Mozambique: más de 20.000 personas huyen ante el resurgimiento de los combates en el norte
Casi 22.000 personas huyeron de sus hogares en el norte de Mozambique en una semana a finales de septiembre, debido al resurgimiento de los combates en la provincia de Cabo Delgado, advirtió este martes la Oficina del Alto Comisionado de las Naciones Unidas para los Refugiados (ACNUR).
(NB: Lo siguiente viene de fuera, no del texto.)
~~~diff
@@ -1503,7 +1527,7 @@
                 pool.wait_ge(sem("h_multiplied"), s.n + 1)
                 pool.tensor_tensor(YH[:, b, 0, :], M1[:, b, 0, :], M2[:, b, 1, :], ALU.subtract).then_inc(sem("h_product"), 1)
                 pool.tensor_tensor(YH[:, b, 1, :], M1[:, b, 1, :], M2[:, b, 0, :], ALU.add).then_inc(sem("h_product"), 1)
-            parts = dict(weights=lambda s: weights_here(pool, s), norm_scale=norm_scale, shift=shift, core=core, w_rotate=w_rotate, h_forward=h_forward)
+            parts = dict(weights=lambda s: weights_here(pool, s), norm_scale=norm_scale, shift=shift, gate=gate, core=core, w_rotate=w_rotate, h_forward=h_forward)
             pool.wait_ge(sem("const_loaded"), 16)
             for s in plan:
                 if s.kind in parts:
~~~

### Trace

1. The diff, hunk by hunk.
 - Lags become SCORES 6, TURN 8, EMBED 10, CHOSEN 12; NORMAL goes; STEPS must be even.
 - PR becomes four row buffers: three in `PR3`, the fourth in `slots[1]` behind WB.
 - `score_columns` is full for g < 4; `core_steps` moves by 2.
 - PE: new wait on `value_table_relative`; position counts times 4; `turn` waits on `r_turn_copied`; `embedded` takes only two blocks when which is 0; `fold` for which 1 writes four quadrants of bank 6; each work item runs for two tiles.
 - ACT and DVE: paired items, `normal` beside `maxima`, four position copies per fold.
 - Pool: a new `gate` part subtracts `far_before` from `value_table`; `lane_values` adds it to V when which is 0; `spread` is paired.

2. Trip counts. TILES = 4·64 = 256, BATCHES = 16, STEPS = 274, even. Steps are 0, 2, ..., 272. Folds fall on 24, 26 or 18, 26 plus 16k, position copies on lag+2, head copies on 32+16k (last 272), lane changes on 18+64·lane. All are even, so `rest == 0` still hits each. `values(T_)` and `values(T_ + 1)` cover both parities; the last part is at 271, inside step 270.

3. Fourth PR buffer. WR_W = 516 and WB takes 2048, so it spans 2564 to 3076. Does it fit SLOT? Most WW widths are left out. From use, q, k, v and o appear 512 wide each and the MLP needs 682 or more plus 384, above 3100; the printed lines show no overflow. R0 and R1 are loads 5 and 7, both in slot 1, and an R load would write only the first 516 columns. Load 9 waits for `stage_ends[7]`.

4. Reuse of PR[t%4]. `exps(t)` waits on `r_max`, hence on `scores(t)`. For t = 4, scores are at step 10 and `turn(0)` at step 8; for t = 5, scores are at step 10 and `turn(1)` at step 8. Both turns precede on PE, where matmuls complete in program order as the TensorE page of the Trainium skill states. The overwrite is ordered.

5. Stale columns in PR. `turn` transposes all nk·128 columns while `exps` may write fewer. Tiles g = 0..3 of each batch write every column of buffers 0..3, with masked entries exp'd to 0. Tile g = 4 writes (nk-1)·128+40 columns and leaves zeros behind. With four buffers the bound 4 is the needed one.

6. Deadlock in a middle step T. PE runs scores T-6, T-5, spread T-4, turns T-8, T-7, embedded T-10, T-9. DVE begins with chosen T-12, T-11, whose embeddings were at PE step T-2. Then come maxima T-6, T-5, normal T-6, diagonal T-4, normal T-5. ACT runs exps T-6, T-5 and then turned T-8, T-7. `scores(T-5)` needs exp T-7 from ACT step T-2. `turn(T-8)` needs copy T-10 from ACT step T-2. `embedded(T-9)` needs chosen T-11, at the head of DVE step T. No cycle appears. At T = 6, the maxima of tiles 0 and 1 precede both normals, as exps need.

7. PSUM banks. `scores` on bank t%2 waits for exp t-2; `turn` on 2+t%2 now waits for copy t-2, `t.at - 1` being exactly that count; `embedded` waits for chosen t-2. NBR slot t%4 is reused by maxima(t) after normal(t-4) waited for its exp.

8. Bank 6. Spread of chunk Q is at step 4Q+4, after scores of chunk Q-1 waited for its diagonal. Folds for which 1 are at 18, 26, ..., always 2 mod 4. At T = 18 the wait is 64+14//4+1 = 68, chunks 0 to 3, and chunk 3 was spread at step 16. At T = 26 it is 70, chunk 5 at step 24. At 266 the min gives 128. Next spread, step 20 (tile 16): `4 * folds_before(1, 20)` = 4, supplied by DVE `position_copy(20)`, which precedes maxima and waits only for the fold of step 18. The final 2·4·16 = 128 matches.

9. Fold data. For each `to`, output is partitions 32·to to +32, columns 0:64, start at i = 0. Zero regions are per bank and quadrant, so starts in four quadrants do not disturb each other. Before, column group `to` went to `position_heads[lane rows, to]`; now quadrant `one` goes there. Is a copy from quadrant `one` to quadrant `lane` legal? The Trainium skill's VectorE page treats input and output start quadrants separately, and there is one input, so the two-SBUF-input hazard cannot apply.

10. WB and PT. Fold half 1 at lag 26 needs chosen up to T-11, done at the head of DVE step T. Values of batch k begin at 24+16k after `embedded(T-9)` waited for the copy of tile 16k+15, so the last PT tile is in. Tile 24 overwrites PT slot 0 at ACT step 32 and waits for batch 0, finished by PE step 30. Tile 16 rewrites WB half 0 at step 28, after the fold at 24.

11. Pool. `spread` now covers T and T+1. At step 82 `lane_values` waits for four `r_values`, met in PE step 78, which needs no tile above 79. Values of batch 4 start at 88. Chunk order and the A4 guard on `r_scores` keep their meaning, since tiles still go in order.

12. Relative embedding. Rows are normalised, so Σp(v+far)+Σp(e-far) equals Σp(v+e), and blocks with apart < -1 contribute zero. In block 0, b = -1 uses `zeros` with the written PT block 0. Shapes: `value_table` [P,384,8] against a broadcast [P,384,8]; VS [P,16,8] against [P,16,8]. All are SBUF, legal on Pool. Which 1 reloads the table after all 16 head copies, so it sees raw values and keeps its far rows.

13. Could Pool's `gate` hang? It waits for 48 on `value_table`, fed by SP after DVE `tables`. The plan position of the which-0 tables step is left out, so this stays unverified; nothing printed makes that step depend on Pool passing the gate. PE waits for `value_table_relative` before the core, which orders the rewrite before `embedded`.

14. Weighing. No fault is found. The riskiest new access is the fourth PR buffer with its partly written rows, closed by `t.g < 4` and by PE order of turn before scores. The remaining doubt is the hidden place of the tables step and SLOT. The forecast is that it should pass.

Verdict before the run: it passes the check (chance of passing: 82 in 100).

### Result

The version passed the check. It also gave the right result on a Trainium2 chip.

ACNUR dijo que el aumento del desplazamiento en ese periodo marca un punto de inflexión en un conflicto que entra en su octavo año, y que ha dejado más de 100.000 personas desplazadas solo en lo que va de 2025. El conflicto, que comenzó en 2017, es liderado por grupos armados locales conocidos como Al-Shabab, sin relación con la milicia somalí del mismo nombre. El impacto humanitario se ha visto agravado por ciclones, inundaciones y sequías recurrentes que han devastado medios de vida en la región.
Por primera vez desde el inicio de las hostilidades, los 17 distritos de Cabo Delgado han sufrido directamente el conflicto, y más de 1,3 millones de personas han sido desplazadas, con muchos de ellos en múltiples ocasiones, según ACNUR.
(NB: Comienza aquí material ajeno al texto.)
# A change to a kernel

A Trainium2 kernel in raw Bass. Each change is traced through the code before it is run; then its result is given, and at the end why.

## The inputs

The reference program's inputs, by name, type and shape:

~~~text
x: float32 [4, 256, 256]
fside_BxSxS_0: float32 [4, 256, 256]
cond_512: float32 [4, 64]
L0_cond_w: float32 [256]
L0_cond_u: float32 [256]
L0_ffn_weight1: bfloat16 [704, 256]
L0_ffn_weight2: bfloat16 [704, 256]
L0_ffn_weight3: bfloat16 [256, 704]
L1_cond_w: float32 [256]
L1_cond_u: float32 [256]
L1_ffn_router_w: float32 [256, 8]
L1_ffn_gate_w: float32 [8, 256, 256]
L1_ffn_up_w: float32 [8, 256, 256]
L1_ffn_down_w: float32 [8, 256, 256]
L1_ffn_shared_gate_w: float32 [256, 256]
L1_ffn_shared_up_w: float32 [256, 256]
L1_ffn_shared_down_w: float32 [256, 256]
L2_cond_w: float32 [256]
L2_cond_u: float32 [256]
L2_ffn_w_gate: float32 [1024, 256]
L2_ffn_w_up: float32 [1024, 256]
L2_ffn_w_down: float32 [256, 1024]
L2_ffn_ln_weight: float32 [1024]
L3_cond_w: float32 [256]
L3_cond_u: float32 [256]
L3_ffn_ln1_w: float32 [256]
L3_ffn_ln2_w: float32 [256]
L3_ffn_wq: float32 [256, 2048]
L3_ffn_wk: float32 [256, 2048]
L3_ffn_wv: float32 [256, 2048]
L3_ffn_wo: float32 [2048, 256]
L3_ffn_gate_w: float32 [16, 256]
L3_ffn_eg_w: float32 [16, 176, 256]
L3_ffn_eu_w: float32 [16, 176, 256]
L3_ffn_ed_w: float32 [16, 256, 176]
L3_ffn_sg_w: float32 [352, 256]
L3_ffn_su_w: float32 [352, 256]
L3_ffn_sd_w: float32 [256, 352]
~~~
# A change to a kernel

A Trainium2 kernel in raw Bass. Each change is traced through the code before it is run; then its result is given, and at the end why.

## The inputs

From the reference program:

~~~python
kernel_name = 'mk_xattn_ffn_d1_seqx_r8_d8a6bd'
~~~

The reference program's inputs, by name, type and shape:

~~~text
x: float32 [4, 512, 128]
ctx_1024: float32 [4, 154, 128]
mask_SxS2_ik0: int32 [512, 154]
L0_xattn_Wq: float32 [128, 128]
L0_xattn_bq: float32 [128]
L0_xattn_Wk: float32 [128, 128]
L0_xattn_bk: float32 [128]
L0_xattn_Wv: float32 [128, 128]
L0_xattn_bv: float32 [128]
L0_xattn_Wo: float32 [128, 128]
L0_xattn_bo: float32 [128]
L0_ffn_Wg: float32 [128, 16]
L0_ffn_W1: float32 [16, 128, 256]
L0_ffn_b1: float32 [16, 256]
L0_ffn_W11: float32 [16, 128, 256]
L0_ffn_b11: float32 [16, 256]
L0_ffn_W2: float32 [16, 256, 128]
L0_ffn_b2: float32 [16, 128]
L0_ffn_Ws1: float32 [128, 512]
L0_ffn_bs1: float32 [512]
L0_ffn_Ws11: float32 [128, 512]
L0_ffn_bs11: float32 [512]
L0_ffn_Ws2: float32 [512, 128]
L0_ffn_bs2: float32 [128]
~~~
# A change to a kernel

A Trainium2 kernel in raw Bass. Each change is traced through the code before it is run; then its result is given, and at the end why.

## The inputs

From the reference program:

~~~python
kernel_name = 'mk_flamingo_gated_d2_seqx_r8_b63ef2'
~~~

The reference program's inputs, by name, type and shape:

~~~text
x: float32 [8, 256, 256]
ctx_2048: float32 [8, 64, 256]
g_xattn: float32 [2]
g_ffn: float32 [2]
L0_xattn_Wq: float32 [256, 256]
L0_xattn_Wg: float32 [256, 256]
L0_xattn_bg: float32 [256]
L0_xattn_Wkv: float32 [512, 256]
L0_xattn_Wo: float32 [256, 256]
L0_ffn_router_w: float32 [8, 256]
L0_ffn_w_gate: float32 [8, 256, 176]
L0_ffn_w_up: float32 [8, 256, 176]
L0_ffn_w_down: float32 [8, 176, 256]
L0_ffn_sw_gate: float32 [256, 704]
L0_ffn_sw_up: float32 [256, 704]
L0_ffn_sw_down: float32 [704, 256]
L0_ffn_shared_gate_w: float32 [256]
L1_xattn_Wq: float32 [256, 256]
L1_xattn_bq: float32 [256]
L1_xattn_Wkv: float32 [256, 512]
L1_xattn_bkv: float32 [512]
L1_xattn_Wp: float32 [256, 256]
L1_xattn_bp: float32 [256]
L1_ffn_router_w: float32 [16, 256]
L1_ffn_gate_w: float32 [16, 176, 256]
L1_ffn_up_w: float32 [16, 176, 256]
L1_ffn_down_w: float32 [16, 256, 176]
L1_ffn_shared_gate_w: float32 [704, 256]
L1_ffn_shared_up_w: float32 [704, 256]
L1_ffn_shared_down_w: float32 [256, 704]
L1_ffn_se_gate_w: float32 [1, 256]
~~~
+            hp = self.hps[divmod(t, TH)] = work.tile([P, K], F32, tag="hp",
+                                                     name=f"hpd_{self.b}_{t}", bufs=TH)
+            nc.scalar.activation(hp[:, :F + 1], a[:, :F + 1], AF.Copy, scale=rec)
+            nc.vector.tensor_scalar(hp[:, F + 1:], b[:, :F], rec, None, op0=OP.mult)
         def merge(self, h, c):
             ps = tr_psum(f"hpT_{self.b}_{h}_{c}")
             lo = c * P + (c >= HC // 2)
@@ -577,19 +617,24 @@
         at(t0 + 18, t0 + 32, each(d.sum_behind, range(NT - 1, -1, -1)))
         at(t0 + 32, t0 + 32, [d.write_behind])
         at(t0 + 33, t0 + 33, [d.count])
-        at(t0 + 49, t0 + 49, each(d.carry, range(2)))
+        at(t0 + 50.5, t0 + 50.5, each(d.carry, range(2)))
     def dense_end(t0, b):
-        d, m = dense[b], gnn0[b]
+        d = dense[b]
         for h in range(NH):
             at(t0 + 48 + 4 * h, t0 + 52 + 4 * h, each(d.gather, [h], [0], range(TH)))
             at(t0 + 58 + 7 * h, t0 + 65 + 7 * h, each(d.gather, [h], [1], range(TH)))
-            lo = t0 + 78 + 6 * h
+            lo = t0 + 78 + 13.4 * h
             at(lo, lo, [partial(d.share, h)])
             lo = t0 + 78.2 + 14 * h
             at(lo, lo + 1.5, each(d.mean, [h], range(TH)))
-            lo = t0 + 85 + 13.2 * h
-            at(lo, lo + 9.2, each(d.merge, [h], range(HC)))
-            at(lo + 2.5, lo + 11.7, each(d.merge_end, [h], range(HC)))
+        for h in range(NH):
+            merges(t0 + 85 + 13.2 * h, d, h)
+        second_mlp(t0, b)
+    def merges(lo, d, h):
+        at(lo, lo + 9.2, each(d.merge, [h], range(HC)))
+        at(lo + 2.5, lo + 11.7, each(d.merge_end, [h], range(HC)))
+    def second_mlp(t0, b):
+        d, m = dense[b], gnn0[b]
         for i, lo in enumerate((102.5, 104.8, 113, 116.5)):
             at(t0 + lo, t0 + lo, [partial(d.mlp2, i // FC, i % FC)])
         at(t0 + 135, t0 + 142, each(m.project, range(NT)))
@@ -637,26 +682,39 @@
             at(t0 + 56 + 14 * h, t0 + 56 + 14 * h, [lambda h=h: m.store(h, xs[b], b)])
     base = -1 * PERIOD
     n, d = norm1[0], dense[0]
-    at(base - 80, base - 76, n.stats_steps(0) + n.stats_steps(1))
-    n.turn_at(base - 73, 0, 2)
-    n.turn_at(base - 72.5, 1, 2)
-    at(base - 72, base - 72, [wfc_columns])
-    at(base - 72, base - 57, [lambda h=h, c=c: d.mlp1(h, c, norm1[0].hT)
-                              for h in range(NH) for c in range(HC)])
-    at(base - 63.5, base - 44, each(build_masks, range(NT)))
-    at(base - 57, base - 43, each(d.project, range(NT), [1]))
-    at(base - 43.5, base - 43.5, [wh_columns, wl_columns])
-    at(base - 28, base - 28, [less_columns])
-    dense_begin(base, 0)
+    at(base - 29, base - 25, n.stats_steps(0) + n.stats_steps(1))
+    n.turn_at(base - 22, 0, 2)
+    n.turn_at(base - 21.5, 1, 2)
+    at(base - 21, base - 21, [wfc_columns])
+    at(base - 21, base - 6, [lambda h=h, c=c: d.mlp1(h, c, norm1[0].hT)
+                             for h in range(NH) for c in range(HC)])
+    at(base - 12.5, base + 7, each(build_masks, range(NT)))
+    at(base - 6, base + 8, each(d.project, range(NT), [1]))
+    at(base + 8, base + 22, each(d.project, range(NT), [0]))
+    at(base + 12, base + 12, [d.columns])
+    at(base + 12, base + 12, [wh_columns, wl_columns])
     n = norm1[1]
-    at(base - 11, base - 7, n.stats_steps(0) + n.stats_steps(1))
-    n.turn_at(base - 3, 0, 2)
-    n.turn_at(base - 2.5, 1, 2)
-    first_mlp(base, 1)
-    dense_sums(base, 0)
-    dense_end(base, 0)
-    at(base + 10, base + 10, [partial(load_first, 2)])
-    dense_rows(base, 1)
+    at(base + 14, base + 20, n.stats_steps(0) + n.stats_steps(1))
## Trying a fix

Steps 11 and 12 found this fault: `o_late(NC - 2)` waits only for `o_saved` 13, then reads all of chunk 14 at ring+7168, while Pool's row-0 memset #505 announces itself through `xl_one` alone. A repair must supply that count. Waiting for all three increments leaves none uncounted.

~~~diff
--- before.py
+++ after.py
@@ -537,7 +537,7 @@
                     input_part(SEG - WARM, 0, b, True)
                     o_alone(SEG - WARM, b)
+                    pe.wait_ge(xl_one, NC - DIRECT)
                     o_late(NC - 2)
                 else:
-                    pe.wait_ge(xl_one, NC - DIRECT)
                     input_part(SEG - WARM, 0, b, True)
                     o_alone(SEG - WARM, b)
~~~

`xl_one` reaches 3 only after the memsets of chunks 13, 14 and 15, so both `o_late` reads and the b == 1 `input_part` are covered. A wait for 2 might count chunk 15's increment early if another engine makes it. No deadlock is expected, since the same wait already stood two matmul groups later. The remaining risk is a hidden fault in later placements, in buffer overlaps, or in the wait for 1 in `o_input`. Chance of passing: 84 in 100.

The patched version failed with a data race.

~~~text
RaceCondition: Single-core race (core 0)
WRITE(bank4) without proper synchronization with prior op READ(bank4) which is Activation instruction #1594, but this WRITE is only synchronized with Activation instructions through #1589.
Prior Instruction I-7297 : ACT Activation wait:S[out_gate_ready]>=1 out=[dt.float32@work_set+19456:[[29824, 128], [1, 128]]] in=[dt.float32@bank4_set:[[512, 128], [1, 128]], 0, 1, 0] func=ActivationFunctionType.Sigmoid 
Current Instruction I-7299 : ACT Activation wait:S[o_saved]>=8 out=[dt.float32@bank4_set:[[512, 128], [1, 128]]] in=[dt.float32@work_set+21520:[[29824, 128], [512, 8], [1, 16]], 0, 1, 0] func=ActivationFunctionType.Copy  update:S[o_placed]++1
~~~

“Las familias están llegando a su límite”, declaró Xavier Créach, responsable de ACNUR en Mozambique, señalando que incluso algunas personas que antes acogían a desplazados ahora están huyendo también. Los civiles siguen siendo objetivo de ataques, con informes de asesinatos, secuestros y violencia sexual, mientras que los niños enfrentan el riesgo de ser reclutados por la fuerza.
Las mujeres y las niñas están especialmente expuestas al peligro cuando recolectan agua o leña, y las personas con discapacidad o mayores a menudo no pueden escapar de la violencia. Según ACNUR, muchas necesitan apoyo psicosocial urgente ante el trauma acumulado.
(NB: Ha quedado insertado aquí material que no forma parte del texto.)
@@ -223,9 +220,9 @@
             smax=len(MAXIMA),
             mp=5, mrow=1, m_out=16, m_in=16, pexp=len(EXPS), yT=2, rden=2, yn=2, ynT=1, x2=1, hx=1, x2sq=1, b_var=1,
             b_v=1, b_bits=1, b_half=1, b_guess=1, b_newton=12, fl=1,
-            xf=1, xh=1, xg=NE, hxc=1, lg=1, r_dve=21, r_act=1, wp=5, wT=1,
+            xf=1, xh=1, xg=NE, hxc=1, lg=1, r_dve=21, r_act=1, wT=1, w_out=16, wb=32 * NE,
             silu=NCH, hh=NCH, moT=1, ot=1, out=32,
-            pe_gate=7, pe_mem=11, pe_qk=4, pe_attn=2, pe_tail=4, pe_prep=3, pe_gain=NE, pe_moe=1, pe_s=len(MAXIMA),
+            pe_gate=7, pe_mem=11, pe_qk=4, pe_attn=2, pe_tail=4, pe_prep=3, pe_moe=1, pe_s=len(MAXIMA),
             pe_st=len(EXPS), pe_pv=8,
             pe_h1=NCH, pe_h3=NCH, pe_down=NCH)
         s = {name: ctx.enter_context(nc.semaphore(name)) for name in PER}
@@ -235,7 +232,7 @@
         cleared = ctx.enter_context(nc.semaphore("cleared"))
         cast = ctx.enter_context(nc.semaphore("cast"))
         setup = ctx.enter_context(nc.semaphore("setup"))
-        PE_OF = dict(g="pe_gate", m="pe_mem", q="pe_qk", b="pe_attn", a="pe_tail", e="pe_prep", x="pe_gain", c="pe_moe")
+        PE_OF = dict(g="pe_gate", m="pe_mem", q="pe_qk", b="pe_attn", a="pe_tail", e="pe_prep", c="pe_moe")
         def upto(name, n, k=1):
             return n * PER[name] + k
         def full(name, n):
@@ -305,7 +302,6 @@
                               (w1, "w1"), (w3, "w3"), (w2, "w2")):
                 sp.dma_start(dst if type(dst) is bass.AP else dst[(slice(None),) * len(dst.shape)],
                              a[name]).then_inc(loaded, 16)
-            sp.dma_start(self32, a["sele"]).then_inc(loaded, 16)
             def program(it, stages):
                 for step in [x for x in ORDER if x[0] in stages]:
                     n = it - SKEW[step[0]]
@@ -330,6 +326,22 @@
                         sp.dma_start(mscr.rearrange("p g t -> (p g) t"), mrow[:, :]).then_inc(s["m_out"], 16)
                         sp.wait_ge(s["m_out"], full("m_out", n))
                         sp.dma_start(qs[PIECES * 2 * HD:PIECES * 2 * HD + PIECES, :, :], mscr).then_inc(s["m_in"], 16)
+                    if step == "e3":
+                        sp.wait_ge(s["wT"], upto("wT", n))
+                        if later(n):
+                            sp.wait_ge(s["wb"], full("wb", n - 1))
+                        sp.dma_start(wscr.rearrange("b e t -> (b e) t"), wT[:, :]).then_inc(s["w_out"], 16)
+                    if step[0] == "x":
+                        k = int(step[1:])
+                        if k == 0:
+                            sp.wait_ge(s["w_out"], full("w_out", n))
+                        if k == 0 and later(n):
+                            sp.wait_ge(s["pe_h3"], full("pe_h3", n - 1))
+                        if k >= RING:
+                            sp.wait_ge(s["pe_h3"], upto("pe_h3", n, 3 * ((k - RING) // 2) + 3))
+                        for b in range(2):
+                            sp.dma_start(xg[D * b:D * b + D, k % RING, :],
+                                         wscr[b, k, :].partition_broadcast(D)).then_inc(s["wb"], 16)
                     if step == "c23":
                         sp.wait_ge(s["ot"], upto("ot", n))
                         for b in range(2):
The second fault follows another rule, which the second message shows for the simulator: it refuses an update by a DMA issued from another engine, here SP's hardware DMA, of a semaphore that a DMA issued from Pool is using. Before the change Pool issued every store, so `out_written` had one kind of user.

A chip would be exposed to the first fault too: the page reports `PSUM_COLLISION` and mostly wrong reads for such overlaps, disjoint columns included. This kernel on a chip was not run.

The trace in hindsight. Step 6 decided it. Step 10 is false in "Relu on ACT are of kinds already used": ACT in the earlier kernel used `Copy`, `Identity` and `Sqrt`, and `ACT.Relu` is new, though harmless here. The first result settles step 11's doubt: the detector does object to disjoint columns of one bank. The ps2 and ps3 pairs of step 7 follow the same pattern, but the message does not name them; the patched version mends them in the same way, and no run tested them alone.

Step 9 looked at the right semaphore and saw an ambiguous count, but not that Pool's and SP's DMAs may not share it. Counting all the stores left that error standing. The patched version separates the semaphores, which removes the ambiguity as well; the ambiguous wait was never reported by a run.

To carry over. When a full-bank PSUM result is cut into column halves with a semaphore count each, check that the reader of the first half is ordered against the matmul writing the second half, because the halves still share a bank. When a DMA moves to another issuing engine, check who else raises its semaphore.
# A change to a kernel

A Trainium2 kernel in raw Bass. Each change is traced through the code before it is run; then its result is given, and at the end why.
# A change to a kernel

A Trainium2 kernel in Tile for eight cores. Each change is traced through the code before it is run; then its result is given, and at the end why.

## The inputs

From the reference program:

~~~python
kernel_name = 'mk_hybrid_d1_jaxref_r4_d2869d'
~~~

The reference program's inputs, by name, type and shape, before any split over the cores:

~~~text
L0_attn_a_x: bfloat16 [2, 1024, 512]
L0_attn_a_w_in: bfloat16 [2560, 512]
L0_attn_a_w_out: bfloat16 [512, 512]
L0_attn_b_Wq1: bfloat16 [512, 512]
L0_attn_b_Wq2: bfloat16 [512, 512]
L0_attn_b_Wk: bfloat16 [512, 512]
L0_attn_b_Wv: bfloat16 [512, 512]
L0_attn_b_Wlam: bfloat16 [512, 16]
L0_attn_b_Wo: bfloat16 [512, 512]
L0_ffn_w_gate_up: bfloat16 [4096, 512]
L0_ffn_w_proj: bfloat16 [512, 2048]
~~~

La violencia se ha intensificado de manera significativa este año, con más de 500 incidentes registrados hasta agosto, superando los picos de 2022 e incluyendo ataques, secuestros y la destrucción de viviendas e infraestructura. ACNUR sostiene que esta nueva ola de desplazamientos es una de las más grandes registradas en los últimos ocho años.
El deterioro humanitario se ve reflejado en el sistema de salud, que enfrenta un doble impacto por inseguridad, saqueos y desplazamiento del personal. Según la respuesta liderada por la Organización Mundial de la Salud (OMS), alrededor del 60% de los centros de salud en los distritos más afectados están fuera de servicio. Servicios como la atención materna, el tratamiento del VIH y la respuesta de emergencia han quedado gravemente interrumpidos. En Mocímboa da Praia, el único hospital opera con menos del 10% de su personal, en su mayoría voluntarios, que luchan por mantener abiertas la sala de emergencias y la maternidad.
Las organizaciones humanitarias advierten que el riesgo de enfermedades aumenta con la llegada de la temporada de lluvias, anticipando repunte de malaria y cólera. En paralelo, el plan de respuesta del sector salud para este año solo ha recibido el 11% de los fondos necesarios, dejando las reservas de medicamentos esenciales en niveles críticamente bajos.
ACNUR también informó de una grave escasez de financiación: solo ha recibido 66 millones de los 352 millones de dólares necesarios para sus operaciones en Mozambique en 2025, lo que sitúa su capacidad de respuesta “al límite justo cuando las necesidades aumentan”, según la agencia.